- Bangalee
- Coordinates: 24°00′19″S 151°25′55″E﻿ / ﻿24.0052°S 151.4319°E
- Country: Australia
- State: Queensland
- City: Tannum Sands
- LGA: Gladstone Region;

Government
- • State electorate: Gladstone;
- • Federal division: Flynn;
- Time zone: UTC+10:00 (AEST)
- Postcode: 4680

= Bangalee, Queensland (Gladstone Region) =

Bangalee is a beachside town on Wild Cattle Island within the locality of Tannum Sands, Gladstone Region, Queensland, Australia.

== Geography ==
Bangalee is on the south eastern tip of Wild Cattle Island which is separated from the mainland by Wild Cattle Creek.

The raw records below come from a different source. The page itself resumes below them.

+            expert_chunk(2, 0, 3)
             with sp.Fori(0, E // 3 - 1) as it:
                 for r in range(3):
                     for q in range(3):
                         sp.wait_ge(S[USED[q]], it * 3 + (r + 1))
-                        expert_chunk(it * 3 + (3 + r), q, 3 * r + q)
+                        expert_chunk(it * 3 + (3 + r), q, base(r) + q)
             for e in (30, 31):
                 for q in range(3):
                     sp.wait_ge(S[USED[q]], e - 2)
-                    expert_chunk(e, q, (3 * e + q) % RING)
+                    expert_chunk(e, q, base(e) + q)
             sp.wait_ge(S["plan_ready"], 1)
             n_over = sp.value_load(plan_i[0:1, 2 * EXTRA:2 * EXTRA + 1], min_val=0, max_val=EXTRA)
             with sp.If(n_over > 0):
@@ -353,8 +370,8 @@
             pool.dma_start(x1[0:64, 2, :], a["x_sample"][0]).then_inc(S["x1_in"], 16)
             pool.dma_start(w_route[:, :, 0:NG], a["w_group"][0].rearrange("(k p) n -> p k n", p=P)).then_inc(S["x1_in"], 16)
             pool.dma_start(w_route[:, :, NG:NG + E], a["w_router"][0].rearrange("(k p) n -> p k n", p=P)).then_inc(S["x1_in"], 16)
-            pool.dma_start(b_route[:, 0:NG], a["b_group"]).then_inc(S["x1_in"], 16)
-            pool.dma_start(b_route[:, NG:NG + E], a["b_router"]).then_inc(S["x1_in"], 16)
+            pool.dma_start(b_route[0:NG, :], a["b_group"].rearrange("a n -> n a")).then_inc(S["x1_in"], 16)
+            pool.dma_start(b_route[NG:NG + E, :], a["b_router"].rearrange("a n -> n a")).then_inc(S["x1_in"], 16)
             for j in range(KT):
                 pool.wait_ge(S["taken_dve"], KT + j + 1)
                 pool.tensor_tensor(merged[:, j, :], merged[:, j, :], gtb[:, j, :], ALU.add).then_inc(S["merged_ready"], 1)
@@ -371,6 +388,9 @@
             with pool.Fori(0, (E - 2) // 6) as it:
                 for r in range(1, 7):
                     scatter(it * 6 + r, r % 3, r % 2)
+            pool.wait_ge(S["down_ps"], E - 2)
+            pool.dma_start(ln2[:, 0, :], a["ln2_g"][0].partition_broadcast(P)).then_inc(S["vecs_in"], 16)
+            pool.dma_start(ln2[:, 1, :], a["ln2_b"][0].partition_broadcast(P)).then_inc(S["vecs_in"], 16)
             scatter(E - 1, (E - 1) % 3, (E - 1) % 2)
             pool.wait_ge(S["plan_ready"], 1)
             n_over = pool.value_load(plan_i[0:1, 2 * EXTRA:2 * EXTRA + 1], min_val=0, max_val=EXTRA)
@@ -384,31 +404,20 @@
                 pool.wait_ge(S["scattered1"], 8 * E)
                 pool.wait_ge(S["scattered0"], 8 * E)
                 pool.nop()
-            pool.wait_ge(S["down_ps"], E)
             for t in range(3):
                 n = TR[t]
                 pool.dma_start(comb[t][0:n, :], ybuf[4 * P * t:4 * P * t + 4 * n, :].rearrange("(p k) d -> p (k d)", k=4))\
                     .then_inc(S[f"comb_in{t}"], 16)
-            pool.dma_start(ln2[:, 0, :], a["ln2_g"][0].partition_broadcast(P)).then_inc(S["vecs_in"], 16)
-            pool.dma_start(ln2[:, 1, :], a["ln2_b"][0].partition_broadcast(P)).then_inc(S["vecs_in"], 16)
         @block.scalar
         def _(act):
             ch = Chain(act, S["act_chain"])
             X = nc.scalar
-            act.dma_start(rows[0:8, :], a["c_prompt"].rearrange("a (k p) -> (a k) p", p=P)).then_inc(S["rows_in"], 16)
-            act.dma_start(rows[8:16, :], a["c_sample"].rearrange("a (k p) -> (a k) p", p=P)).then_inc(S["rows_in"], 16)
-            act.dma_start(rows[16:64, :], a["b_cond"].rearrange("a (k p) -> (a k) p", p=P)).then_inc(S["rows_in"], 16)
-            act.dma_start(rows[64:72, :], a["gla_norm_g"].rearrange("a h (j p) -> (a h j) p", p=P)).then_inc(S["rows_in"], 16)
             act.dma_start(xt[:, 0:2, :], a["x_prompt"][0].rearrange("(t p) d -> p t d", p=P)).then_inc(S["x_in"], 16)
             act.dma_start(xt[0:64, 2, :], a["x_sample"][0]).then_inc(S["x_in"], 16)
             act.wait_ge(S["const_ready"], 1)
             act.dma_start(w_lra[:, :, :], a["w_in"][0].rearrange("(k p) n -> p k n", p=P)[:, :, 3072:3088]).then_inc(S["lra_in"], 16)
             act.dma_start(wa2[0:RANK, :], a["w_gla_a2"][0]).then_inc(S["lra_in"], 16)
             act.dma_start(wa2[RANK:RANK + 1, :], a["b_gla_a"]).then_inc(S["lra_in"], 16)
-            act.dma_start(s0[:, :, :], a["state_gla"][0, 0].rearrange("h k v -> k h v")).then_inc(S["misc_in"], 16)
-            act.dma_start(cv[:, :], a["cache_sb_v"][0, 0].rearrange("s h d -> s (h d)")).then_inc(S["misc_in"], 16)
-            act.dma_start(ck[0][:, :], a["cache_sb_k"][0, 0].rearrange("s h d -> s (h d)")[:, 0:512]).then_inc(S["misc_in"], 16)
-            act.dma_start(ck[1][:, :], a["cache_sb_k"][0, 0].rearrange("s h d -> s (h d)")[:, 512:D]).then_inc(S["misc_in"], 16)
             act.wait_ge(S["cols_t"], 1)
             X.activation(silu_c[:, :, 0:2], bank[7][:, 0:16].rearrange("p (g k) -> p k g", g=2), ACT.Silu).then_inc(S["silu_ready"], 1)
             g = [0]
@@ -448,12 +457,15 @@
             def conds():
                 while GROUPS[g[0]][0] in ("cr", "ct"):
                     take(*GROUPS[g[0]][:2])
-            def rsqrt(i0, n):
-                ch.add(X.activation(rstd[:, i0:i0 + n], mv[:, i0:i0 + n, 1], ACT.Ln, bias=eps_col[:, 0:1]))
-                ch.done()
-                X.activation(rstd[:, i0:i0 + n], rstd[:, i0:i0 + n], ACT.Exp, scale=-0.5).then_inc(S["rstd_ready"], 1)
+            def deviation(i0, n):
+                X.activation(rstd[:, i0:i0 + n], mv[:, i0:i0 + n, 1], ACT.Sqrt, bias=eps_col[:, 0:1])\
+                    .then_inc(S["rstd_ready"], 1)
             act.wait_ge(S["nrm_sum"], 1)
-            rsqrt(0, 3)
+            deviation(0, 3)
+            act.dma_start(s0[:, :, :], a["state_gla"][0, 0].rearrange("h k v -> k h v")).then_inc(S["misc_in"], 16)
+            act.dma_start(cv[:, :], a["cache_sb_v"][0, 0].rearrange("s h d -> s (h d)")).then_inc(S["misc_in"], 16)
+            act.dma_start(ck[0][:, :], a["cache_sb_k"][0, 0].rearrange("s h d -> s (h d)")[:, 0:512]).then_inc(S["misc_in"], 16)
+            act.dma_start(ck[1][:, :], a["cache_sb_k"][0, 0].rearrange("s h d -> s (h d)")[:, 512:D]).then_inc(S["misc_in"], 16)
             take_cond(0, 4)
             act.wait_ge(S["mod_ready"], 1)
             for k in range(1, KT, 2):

Most of the island is within Wild Cattle Island National Park. Bangalee is outside of the national park and consists of a number of houses along the beach.

The island can be accessed by boat or by crossing Wild Cattle Creek at low tide, a distance of 600 m. Visitors to the national park may not cross Wild Cattle Creek in vehicles, only on foot. Residents and guests of properties in Bangalee may cross the creek in 4WD vehicles to access their properties. There are no roads on the island but the eastern side of Wild Cattle Island is a long sandy beach providing access to Bangalee by 4WD.

== History ==
Bangalee is Aboriginal word, already used for the town of Bangalee in New South Wales, meaning the stream known to Europeans as Shoalhaven River (also Sandy Beach).

Bangalee was officially named as a township by Queensland Place Names Board on 1 April 1972.

== Education ==
The nearest government schools are Tannum Sands State School and Tannum Sands State High School, both in the town of Tannum Sands on the mainland.

== Amenities ==
Bangalee has no amenities, but shops and other services are available in the town of Tannum Sands.

== Hazards ==
Saltwater crocodiles have been sighted on Wild Cattle Island and in Wild Cattle Creek.